Another brilliant piece from a GUNNAS WRITING MASTERCLASS writer
Thadius was a dirty old man with a penchant for cheap tobacco and three-limbed teddy bears. He lived alone – obviously – whiling away his days working on his back under a 1930s Ford tractor. “Just tricking it up”, he’d mutter to himself with spanner in hand and the radio crackling. Of an evening, he’d trot in to town to work the petrol bowser for a few hours at the local Stop n’ Go. Thadius preferred the bowser to being inside behind the counter. Less conversation out front and more chance of finding some dropped, forgotten object. Out front was where sleepy kids were dragged from the back seats of station wagons in their dressing gowns and plonked on the badly-lit toilets whining “Muuuuummm!!! I don’t need to go”, as Mum barked back, “Just go! This is your last chance. We’re not stopping again”. And with all that going on behind him, Thadius would be collecting the strewn blanket, the slipper, or the occasional and much-coveted furry friend. As the family members returned to the car with milkshakes and chocolate bars and sausage rolls either limp or rock-hard depending on the time of day, he’d make a choice about the fallen-out items – whether to hand them back or hide them in his stash in the small bucket next to the bin. The bucket was not marked for rubbish.
If he’d felt like sharing it with you, or speaking at all, Thadius could tell you that the biggest treasures did not come from the wealthy cars that had four matching hub caps. In these cars, and these families, toys were replaced every six months – quite long enough to endure the gathered-up germs and just the right amount of time to get slightly bored as the next generation of plaything burst onto ad breaks and store shelves at three-foot high eye level. No, for Thadius, the scores were to be had from the low to middle-income families wedged into a monthly and weekly and daily budget that did not allow for the replacement of toys. In these families, kids fought doggedly with their parents to cling to the matted, soiled, one-eyed bears with a foot or an arm missing. The bear that had been with them when their baby teeth went to heaven, when their first nightmares wrenched them screaming from sleep, and plonked alongside them through the transitions from home to kinder and kinder to school. These little soft tale-carrying troopers of childhood bought out the real spirit of a kid as they screamed and willed their parents to die at the very suggestion of washing Mr Jack or Froggles or Judy the Panda. For these kids were like hawks about their bears and they knew that when teddies went for a ride in the washing machine, particularly at night, they never EVER came back. These kinds of teddy bears only ever fell out of grasp in the drunken-petrol-daze of a long car trip, under the glare of a fluorescent street lamp and the gaze of the dirty old man.

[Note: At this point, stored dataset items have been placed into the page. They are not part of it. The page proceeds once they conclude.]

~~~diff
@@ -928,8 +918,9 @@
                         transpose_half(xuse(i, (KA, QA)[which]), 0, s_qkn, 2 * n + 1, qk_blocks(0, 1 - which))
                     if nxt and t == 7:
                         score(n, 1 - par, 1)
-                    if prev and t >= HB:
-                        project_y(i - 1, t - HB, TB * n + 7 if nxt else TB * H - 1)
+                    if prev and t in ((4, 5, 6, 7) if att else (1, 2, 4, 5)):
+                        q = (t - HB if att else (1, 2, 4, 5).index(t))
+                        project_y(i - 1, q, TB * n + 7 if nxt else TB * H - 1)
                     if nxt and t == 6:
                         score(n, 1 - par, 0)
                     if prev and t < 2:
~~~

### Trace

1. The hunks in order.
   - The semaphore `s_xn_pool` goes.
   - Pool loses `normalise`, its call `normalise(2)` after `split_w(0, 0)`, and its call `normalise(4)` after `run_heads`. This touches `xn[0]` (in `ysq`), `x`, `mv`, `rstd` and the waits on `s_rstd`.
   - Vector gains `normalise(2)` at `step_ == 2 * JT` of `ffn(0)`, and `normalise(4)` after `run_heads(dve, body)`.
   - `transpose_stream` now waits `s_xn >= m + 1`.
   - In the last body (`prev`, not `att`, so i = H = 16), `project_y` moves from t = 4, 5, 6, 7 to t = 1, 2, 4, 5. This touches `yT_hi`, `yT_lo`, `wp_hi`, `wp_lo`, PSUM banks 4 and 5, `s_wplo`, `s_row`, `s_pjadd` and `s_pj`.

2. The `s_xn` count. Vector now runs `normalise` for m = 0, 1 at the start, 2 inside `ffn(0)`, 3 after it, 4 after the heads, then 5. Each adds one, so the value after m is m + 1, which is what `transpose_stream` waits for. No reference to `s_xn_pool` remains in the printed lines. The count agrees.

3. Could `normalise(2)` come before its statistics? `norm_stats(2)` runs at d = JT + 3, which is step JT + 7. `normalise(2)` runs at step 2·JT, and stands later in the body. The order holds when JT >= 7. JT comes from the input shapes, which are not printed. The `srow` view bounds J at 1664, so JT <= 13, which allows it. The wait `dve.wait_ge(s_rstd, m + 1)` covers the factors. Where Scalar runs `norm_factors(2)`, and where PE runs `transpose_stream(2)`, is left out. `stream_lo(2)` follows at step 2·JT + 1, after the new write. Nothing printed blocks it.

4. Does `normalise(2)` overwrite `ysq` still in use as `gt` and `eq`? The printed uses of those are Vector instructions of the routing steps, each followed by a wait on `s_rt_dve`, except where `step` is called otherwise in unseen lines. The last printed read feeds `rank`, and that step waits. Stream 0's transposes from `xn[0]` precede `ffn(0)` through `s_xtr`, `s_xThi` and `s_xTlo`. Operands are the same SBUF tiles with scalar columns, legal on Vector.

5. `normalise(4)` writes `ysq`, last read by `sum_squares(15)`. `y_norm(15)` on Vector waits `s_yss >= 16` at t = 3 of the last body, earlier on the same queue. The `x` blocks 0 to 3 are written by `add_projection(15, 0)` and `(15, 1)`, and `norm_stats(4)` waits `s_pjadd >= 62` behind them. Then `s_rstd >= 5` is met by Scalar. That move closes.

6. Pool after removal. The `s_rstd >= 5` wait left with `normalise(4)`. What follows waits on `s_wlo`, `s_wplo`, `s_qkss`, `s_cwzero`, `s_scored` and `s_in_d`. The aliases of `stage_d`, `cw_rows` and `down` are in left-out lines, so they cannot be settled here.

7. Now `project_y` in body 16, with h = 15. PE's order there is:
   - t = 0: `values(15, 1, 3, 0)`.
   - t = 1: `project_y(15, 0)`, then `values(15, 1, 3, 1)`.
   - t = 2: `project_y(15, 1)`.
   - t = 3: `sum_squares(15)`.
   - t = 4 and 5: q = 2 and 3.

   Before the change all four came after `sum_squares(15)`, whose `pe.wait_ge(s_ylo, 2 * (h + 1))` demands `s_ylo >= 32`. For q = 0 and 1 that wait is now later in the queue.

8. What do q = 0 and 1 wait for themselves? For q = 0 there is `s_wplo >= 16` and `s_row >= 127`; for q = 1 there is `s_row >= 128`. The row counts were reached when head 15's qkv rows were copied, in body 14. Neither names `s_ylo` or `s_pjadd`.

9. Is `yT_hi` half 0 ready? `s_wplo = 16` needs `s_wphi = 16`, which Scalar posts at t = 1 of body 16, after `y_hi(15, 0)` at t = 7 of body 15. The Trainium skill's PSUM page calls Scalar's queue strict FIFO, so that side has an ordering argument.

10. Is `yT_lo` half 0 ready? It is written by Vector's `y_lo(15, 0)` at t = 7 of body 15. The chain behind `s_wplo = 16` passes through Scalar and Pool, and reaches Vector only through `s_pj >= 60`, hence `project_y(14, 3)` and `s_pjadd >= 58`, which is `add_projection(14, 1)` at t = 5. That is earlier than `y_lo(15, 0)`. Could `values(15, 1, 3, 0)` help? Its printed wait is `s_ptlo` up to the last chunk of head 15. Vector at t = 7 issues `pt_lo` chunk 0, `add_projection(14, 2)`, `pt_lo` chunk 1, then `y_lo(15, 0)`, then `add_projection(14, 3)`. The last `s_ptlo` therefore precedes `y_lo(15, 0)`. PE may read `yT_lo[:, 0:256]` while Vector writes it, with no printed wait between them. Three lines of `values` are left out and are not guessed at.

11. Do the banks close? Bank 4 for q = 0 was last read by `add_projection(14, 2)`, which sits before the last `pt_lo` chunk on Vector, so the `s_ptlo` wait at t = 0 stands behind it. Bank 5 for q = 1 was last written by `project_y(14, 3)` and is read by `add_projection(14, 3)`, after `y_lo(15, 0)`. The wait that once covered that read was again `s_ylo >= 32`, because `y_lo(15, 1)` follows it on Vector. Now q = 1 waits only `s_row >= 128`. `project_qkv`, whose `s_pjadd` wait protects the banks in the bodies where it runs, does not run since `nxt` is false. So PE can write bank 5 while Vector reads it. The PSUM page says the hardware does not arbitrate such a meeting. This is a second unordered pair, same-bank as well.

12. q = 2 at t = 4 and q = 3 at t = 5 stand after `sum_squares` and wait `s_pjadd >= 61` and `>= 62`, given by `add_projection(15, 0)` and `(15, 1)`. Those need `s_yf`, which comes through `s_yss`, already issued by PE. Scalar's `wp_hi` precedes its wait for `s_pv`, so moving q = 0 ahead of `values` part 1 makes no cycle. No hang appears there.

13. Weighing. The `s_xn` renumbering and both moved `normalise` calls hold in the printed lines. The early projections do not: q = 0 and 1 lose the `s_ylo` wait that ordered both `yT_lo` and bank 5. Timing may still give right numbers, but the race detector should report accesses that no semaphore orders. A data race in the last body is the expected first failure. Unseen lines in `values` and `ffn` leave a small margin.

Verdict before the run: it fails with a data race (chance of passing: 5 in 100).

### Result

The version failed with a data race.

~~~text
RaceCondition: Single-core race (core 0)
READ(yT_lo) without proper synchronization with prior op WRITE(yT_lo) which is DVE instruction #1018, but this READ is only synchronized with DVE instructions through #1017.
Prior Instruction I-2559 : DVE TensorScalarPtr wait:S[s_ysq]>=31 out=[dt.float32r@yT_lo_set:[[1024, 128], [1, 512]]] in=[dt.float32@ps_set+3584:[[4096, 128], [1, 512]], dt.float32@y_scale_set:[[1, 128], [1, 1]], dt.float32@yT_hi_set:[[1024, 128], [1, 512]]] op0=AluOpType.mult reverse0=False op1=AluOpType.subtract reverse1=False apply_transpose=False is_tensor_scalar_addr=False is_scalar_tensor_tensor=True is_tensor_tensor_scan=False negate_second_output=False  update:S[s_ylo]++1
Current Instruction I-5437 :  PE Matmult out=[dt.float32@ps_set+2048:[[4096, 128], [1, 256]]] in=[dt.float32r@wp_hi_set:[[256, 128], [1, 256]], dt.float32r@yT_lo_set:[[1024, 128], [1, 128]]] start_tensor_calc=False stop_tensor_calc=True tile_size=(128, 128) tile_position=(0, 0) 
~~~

He hoped to do something with all these broken, asymmetric objects one day soon and before he carked it. In all their furry dismemberment there was a uniformity, a collectiveness. No ice-cream smudged, clunky-headed Cabbage Patch Kids looking like Miley Cyrus on-crack sat amongst his shelves. They formed something of a family these stolen, aggrieved best friends of six-year-olds. But he didn’t want to show them to anyone, or to fondle them or fantasise about them. Nothing as crude as that. For him, there was something heart-wrenchingly poignant in the spirit of these bears that kids had whispered the words of their woes to. In all the stories of childhood, kids rarely get to do the telling.
But no one had ever asked Tad about the bears, and even if they had, they might not have heard him tell it well. Tad wasn’t a loud talker. And because of that, people mistook him for being shy and slow-witted and did not tend to say much of anything interesting to him or enquire much at all into the way of his world. And because of that, Tad would often say “Thank a good goat’s fuck” that he’d avoided another mundane conversation as he turned away from the mum or the dad and back to replace the nozzle in the bowser. And this is why some considered him a dirty old man. They thought his reference to a farm animal copulating inferred something more. At least his wife did last summer when she finally discovered his teddy bear stash – incorrectly putting two-and-two together. Once her pupils had returned to a manageable size in her eyes, she’d spun to him, spat in his face, and walked off the property. He didn’t care, the old hag hadn’t said anything interesting in 42 years. He did wonder though, lying on his bad old back, under his rusty old tractor, if he would ever tell anyone anything new or surprising ever again. And as he wondered, he looked over at the shelves of bears leant untoward and one-eyed watching the dirty old man from the servo.